Altro annoso e noto problema sono le perdite della grande rete, che costituiscono nella media nazionale ben il 32% delle risorse idriche trasportate, con percentuali che arrivano in alcune aree fino al 70%, per Roma intorno al 45% (fonte: ispra; con eccezioni, tra le altre, di Milano con il 10%;). Medie inaccettabili, specialmente se paragonate con il 20% della Francia, il 10% del Regno Unito ed il 6% della Germania.
Un problema, quello dell’approvvigionamento idrico, che nel nostro Paese invece di sollecitare nuove e più dinamiche formule di governance locale, misure di prevenzione e mitigazione, vede il ruolo attivo della Protezione Civile nel controllare e gestire l’allocazione delle risorse nelle situazioni di già inoltrata emergenza.
Dove è finita la passione democratica ed ecologista del famoso referendum? Sembra essere sommersa come il costo dell’acqua potabile, in Italia tra i più bassi d’Europa: 25 euro al mese (circa lo 0,9% della spesa media mensile di una famiglia) contro i 22 del consumo di acque minerali (altri dati sul tema sono racchiusi in questo prezioso articolo del gruppo hera).
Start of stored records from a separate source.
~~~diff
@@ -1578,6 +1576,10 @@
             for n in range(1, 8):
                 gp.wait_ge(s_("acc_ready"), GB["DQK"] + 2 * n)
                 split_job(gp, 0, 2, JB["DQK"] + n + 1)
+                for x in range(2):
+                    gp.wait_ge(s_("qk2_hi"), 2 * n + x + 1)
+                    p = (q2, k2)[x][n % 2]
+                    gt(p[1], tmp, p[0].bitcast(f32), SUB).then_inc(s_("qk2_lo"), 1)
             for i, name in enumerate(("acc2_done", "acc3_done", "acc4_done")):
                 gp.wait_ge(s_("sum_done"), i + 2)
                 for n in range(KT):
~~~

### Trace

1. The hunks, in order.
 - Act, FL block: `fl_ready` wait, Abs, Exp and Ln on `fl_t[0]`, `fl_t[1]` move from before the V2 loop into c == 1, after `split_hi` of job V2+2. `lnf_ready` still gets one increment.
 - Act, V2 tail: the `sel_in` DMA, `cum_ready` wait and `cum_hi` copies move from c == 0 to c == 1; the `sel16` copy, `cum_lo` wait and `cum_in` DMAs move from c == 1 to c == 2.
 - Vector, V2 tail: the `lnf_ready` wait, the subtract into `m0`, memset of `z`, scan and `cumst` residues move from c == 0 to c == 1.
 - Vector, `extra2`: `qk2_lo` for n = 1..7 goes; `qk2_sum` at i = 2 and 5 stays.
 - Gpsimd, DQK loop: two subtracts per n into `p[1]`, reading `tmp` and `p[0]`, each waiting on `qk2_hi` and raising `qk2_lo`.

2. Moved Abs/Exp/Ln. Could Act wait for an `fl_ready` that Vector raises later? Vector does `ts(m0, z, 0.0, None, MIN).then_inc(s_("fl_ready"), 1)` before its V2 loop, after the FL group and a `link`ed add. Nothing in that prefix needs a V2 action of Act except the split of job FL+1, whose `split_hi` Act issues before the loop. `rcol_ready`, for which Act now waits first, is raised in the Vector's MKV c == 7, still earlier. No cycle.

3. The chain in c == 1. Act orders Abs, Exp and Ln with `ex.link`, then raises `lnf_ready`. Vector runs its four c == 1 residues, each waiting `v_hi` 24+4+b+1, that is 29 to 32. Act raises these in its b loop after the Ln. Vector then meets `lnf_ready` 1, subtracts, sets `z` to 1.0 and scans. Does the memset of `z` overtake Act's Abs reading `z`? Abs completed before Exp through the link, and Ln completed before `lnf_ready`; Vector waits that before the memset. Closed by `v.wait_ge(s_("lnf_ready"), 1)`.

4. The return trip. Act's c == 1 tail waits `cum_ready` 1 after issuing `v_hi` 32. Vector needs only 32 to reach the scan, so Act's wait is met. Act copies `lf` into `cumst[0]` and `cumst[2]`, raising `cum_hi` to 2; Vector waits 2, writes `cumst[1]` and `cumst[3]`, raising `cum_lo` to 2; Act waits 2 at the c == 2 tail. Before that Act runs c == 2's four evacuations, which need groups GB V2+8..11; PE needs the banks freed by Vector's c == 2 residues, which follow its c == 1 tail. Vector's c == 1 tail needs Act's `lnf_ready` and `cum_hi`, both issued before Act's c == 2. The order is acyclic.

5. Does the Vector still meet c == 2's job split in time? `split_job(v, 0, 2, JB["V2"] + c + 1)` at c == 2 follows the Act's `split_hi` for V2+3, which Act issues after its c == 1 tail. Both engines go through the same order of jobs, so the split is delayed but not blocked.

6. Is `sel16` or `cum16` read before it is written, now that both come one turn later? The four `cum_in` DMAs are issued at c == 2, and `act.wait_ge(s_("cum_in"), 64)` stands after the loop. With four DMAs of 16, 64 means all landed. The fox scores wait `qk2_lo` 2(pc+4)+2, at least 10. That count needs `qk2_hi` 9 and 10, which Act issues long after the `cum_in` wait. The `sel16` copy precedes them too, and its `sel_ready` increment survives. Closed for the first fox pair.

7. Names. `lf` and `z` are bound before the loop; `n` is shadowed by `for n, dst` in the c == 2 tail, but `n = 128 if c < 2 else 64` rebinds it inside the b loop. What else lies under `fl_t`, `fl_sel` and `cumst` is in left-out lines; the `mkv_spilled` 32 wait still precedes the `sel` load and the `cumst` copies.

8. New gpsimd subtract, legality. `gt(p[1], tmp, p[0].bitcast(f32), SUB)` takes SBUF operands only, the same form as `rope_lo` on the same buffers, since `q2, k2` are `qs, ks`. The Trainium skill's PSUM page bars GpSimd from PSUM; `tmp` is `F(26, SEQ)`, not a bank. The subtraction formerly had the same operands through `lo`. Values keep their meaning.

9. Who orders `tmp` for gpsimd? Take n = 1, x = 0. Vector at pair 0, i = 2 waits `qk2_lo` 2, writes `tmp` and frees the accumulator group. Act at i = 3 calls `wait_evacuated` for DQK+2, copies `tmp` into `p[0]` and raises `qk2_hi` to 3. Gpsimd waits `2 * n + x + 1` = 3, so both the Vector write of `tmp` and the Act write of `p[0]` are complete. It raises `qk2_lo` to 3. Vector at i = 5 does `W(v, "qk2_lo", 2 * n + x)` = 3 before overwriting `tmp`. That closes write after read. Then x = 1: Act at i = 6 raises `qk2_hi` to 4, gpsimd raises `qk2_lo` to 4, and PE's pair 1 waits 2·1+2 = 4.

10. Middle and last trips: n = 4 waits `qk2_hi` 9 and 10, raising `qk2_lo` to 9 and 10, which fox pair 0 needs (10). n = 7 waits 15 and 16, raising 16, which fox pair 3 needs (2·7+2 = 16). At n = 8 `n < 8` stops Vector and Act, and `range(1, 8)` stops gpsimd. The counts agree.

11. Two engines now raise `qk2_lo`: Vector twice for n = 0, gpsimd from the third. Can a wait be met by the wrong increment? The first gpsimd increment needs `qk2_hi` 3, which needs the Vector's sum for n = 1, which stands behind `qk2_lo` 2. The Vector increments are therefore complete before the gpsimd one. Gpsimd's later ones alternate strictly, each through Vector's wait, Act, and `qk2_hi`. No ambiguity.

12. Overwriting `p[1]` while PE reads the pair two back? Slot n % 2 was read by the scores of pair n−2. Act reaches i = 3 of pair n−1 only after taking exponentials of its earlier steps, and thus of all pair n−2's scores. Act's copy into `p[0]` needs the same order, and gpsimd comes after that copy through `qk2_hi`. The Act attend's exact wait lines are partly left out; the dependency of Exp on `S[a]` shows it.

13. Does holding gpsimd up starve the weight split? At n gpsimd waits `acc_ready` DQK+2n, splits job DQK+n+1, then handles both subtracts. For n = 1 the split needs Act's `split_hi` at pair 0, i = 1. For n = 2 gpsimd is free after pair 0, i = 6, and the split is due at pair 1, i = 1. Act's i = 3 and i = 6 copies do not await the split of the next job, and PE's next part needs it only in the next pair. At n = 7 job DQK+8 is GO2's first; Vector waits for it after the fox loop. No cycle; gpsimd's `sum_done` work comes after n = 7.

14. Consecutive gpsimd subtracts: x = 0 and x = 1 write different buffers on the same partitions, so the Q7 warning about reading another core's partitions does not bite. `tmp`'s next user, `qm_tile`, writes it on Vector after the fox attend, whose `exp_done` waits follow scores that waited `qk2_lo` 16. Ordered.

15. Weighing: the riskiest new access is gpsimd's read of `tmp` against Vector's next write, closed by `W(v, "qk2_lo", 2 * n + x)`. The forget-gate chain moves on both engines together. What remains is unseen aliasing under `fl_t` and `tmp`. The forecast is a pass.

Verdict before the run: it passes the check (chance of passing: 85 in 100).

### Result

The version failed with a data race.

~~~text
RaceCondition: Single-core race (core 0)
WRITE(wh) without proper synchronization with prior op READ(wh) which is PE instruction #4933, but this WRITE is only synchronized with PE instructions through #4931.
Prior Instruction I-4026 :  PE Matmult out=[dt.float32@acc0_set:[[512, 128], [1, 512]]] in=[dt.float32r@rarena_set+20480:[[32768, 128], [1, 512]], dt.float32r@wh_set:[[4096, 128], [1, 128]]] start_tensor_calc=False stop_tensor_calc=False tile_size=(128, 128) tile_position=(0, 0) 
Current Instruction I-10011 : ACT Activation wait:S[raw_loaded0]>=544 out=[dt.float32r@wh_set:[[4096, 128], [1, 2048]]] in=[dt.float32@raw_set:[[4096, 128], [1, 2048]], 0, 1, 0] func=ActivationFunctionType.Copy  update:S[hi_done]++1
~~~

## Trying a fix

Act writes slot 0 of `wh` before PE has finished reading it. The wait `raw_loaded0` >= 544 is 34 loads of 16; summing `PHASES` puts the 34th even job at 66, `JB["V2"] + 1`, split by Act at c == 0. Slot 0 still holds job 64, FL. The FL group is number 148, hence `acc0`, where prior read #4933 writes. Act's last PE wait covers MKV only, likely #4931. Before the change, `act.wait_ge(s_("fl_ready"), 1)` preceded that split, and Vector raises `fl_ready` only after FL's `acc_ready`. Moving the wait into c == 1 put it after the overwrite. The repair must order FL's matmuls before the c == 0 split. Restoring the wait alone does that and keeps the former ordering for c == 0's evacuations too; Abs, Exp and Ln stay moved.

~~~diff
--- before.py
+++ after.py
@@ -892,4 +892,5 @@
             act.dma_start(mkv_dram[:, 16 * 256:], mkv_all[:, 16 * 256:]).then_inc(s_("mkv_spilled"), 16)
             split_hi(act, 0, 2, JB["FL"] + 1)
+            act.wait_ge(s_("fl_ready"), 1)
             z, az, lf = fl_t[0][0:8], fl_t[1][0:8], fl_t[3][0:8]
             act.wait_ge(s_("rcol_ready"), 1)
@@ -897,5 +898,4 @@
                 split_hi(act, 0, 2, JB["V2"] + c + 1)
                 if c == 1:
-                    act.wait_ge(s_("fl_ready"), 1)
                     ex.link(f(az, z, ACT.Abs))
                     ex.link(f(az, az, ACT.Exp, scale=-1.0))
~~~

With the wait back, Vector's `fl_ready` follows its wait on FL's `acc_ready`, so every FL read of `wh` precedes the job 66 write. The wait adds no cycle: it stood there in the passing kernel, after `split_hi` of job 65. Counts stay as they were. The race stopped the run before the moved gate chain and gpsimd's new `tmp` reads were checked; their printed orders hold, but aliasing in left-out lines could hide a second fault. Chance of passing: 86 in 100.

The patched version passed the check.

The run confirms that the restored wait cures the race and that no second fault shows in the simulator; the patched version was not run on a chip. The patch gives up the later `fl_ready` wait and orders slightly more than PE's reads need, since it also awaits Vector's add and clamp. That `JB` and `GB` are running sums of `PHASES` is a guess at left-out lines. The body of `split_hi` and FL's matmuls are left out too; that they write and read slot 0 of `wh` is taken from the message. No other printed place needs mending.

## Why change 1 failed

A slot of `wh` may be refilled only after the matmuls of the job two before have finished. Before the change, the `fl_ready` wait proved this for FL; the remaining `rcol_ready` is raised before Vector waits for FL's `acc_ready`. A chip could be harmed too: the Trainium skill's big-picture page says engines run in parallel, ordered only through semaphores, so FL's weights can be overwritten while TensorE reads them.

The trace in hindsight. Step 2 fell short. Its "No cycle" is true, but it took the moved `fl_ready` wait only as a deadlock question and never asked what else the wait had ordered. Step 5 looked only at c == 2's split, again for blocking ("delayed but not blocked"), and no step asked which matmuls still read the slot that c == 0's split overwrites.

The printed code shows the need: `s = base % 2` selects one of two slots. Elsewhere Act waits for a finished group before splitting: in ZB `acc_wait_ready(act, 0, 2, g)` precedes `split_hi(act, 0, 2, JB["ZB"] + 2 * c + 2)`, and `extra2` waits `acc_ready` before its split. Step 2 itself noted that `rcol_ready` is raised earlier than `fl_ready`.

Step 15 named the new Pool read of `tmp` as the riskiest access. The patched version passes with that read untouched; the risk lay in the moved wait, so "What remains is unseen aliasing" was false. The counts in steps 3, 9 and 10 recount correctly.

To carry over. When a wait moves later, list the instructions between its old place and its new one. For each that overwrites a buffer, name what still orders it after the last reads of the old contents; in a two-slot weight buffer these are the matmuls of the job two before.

Occorre andare oltre la retorica della gestione pubblica, proponendo nuove formule capaci di promuovere investimenti in questo prezioso bene. Investimenti che non possono essere garantiti solo dai comuni e dalle regioni (spesso indebitati e incapaci a gestire le reti) ma da formule resilienti e locali di approvvigionamento: diversificate in relazione all’uso, orientate ai principi dell’economia circolare, decentralizzate ed eco-sostenibili.
Un discorso valido per la gestione delle risorse idriche, ma applicabile agli altri servizi a rete (l’elettricità ad esempio, World Bank ci dice che sprechiamo il 6%), per cui occorre costruire capacità e liberare nuove forme di competenze, capacità e responsabilità locali che siano concorrenti alle grandi reti ed ai operatori pubblici e privati.